RLAM’s Greetham: Investors are overly optimistic despite Covid-19 risks

04 November 2020

Royal London Asset Management’s Trevor Greetham explains why he is worried about optimistic investor sentiment, and why he is bullish on global high yield bonds.

By Abraham Darwyne,

Senior reporter, Trustnet

The coronavirus pandemic will probably last for a few years, but investors are still unusually optimistic, says Royal London Asset Management’s Trevor Greetham.

“I think we just have to assume this is a really long, drawn out crisis,” he said. “There’s a tendency to think these things take three months or six months to work through.”

He recalled how the Spanish flu took two or three years before it was over, and although modern science will speed things up this time around, he reckons it will still take a long time to get through.

Indeed, a widely available vaccine is not expected until the middle of next year, and it will be first administered to health workers and other particular groups before the wider population.

Discussing the UK as an example, Greetham highlighted the fact that the Office of National Statistics’ (ONS) immunity survey found only 6.2 per cent of randomly tested people in the UK over the last six months tested positive for antibodies.

He said: “If you cast your mind back to the beginning of the crisis when [UK chief medical officer] Chris Whitty and others were talking about herd immunity, they said you needed to get to 60 per cent immunity, and we’re currently at just over six per cent, a tenth of a way through.

“I think we just have to hunker down here and assume this is quite long. We’re going through the northern hemisphere winter with virus numbers picking up in Europe in the US without an effective vaccine available.”

As a result, he is quite cautious in terms of the economic outlook.

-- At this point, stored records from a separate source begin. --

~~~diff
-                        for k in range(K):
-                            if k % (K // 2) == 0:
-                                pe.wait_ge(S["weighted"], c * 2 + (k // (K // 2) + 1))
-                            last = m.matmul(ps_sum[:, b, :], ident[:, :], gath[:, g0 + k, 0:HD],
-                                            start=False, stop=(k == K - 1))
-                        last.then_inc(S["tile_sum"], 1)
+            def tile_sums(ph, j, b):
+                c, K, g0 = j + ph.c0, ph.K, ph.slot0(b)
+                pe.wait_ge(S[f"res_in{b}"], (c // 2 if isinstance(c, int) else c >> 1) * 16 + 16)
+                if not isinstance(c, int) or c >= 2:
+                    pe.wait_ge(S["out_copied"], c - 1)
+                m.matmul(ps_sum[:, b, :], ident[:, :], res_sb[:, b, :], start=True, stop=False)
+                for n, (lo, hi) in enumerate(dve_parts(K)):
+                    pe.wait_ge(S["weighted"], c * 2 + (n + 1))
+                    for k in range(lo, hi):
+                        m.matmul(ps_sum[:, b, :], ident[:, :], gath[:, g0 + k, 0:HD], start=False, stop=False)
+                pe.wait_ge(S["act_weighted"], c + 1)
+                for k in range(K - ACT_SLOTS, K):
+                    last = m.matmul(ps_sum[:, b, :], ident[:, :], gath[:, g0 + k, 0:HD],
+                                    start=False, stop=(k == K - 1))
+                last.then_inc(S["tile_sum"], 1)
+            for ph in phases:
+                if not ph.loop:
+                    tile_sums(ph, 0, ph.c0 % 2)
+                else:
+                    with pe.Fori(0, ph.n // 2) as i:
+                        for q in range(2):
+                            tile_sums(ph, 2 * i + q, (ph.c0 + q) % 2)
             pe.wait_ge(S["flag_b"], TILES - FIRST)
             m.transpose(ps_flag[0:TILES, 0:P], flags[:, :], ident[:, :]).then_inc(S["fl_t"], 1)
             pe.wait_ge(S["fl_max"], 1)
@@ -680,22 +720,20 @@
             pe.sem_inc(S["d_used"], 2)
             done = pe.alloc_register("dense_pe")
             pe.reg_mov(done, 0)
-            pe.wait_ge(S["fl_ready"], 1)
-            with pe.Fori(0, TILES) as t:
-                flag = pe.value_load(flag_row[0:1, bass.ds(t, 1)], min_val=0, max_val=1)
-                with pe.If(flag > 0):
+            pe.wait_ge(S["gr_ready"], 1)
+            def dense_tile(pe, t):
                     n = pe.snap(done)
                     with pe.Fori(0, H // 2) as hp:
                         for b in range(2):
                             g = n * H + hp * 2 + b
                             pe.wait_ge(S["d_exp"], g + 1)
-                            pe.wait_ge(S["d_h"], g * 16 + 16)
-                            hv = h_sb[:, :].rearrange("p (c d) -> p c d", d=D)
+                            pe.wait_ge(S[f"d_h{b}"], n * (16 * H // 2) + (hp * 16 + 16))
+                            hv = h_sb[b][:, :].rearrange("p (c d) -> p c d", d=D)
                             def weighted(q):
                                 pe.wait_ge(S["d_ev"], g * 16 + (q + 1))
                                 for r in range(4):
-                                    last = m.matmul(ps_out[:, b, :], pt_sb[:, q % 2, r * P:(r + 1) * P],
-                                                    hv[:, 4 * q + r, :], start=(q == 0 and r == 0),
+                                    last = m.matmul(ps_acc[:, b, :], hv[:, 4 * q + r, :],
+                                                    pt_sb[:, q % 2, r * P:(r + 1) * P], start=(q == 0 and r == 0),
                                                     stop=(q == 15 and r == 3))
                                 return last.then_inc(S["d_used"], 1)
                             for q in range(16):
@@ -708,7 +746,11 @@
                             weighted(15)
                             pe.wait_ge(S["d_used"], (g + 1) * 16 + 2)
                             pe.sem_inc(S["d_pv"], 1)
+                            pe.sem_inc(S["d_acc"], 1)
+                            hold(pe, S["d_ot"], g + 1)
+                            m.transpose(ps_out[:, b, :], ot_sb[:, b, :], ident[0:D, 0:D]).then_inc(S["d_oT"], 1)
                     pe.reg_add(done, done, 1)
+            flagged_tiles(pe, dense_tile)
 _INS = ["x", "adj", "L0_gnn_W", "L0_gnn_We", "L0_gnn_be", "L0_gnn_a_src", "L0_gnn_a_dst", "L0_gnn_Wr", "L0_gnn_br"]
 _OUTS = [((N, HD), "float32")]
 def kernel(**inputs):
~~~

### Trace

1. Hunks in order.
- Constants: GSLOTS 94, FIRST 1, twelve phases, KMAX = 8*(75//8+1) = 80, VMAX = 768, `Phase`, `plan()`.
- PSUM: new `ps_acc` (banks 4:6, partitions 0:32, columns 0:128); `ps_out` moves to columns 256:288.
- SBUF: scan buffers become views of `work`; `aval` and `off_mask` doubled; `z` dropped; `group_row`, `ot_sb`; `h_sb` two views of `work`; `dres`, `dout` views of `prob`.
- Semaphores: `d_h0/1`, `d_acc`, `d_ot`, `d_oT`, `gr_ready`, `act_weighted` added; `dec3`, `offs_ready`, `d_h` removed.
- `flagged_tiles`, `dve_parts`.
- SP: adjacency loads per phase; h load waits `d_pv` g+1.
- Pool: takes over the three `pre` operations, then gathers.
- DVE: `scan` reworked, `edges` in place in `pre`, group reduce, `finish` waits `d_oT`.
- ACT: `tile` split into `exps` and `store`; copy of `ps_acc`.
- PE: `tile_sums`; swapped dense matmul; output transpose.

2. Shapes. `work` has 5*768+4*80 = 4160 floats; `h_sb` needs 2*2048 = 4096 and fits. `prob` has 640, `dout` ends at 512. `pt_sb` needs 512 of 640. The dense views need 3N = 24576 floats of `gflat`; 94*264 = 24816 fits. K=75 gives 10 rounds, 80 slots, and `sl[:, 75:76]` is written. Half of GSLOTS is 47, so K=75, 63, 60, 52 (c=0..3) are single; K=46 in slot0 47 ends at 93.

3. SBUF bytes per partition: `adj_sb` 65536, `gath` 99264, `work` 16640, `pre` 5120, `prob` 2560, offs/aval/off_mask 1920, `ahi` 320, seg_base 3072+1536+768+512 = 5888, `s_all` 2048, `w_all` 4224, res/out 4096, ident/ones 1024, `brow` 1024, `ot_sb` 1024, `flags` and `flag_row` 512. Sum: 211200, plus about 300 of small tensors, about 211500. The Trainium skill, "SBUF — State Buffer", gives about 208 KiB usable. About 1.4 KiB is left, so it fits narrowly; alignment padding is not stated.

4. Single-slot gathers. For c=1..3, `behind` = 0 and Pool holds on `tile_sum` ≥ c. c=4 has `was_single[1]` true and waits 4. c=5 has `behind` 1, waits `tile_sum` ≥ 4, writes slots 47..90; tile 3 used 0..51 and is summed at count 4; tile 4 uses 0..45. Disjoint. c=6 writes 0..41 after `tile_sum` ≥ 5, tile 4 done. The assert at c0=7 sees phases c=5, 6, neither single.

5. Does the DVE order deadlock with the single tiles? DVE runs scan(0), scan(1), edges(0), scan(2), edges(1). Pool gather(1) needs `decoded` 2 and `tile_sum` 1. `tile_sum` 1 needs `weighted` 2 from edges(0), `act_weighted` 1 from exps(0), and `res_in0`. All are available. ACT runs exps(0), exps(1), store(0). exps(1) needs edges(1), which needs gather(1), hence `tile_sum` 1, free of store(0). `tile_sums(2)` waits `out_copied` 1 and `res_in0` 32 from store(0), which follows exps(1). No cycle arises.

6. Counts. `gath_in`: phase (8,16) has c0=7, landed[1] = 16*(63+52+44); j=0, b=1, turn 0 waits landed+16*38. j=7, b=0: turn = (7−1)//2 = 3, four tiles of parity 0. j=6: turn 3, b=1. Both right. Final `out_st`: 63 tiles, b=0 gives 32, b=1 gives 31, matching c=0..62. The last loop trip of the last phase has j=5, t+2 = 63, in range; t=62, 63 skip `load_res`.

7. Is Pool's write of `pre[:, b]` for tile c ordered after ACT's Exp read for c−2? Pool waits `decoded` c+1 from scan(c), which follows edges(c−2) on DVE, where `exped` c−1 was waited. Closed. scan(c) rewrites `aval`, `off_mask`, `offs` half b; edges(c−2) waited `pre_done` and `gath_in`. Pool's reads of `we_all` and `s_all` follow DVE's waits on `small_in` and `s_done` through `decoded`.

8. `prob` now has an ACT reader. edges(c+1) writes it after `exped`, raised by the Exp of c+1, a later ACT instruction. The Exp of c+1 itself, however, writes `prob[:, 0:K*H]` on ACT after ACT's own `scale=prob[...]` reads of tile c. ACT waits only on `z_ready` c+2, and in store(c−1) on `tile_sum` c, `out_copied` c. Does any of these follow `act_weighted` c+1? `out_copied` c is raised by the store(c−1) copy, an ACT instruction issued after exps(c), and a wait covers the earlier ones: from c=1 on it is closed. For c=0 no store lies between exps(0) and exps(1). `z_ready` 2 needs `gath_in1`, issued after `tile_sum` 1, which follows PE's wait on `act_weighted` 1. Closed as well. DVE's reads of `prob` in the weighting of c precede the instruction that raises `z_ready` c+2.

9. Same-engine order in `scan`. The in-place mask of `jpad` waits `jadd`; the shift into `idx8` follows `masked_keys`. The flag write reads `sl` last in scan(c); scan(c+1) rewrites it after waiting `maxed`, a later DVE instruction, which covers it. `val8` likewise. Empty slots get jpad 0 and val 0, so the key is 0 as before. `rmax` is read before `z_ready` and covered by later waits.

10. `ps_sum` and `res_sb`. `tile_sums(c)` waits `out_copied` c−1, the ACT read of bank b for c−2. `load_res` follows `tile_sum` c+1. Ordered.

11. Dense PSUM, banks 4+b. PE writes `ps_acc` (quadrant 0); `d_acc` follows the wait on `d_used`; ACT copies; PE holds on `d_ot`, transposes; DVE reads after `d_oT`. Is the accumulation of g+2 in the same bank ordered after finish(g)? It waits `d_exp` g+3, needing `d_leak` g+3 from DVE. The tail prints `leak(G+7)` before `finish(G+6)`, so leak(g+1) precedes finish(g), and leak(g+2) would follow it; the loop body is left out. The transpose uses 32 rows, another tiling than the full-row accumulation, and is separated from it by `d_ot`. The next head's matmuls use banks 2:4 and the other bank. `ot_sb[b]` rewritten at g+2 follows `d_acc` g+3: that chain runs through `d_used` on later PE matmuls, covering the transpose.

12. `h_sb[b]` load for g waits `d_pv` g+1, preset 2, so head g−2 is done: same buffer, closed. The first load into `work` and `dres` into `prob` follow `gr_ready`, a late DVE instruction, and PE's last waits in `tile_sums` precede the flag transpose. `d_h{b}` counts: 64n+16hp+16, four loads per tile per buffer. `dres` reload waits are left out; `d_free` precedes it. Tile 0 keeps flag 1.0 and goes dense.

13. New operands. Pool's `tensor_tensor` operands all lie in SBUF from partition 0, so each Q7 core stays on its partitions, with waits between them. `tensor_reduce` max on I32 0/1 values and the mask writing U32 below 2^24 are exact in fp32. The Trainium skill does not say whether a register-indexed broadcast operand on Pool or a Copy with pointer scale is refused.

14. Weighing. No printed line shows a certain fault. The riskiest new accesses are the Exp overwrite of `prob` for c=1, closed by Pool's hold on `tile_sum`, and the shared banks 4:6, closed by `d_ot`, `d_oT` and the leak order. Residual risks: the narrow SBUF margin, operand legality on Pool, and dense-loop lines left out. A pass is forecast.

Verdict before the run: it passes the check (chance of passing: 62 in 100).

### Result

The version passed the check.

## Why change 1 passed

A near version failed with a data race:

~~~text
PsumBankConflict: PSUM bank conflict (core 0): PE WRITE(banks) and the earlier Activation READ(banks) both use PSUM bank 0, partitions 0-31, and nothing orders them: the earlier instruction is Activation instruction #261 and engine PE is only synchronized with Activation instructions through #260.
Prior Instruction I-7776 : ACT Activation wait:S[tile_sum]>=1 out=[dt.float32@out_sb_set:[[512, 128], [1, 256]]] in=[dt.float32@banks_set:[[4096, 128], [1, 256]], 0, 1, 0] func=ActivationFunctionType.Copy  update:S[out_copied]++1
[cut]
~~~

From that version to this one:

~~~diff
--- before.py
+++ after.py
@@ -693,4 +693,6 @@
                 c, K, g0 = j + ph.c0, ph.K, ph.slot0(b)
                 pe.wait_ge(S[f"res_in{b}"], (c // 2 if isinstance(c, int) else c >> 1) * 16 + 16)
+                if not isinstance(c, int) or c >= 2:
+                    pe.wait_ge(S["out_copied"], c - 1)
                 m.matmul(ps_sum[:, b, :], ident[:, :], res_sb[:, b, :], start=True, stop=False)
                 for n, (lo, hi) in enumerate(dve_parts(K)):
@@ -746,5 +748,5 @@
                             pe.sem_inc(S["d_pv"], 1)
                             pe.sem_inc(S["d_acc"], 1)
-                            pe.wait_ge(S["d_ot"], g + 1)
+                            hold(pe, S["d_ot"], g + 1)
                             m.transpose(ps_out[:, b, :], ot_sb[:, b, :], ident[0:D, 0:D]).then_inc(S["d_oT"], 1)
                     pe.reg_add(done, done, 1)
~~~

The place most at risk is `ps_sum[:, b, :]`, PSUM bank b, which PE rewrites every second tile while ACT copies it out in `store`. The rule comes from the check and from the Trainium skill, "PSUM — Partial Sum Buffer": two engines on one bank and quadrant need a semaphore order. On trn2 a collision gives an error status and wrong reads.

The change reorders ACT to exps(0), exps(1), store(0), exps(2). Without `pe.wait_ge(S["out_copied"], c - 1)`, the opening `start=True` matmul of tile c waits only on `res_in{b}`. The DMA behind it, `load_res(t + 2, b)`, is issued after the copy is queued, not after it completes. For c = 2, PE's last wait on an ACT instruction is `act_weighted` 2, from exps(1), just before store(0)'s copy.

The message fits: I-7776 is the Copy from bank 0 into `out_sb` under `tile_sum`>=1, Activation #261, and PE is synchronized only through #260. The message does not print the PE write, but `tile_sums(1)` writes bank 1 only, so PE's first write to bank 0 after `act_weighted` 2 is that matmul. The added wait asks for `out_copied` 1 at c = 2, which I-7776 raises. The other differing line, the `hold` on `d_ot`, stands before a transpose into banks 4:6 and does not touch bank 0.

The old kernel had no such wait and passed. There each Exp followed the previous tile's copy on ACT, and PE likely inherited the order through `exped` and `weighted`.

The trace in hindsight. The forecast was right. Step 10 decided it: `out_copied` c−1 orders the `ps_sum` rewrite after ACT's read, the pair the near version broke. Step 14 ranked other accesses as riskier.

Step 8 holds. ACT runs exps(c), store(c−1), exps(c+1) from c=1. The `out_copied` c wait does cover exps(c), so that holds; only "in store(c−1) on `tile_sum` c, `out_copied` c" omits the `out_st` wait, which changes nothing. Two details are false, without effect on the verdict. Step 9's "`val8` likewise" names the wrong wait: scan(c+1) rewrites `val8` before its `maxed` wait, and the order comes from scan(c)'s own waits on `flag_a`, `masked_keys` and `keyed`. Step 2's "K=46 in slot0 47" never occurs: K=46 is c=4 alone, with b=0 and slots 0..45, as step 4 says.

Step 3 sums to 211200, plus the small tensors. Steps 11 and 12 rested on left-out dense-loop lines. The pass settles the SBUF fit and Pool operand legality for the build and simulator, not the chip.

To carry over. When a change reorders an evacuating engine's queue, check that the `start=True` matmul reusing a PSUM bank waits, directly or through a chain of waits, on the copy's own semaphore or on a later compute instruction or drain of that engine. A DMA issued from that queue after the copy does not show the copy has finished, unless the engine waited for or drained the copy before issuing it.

Despite the risk that Covid-19 still poses to the economy, Greetham is worried about the current level of investor sentiment around equities, which is slightly on the ‘optimistic side’ according to his indicators.

Investor sentiment indicator

 

Source: RLAM

The indicator measures investor sentiment through a combination of monthly S&P 500 returns, the CBOE Volatility index, private investor sentiment, and company director buying activity.

He said: “The coronavirus crisis got us to worse than minus 4, which is a new record in terms of the degree of panic, outstripping the Lehman crisis, or the euro crisis.

“Now our indicator is plus 1.2, so if anything, we’re in the kind of greedy area.”

He observed that in recent weeks, there has been quite a high degree of selling by US company directors of the shares and their own companies.

“That worries us because when directors are buying aggressively as they were in March, it’s a good buy signal, but at the moment, they’re selling,” he said.

The most bullish signal is a drop in the market, VIX spiking, private investors being bearish and company directors buying.

“That’s what we saw in March when the signal was down to minus four,” said the multi-asset manager.

“Now volatility is quite low, markets have been going sideways, private investors aren’t too scared, and company directors are selling.

“It’s not the things you’d really want to see. We need to see panic in order to want to buy and we’re nowhere near that at the moment.”

If he starts to see positive trends emerging on the virus numbers or the macro data or new stimulus causes the market to rise again, he’ll also go from a more neutral position to buying.

However, there is one asset class he is largely overweight in: global high yield bonds.

Greetham added: “We think that’s quite a good place to sort of hang out waiting for the crisis to finish, because you’re picking up some spread there and central banks are treating credit as a special kind of asset class.”

Graph of high yield

 

Source: RLAM

The graph above shows the high yield spread over government bonds in purple, and an indicator from the quarterly senior loan officer survey from the US Federal Reserve in red.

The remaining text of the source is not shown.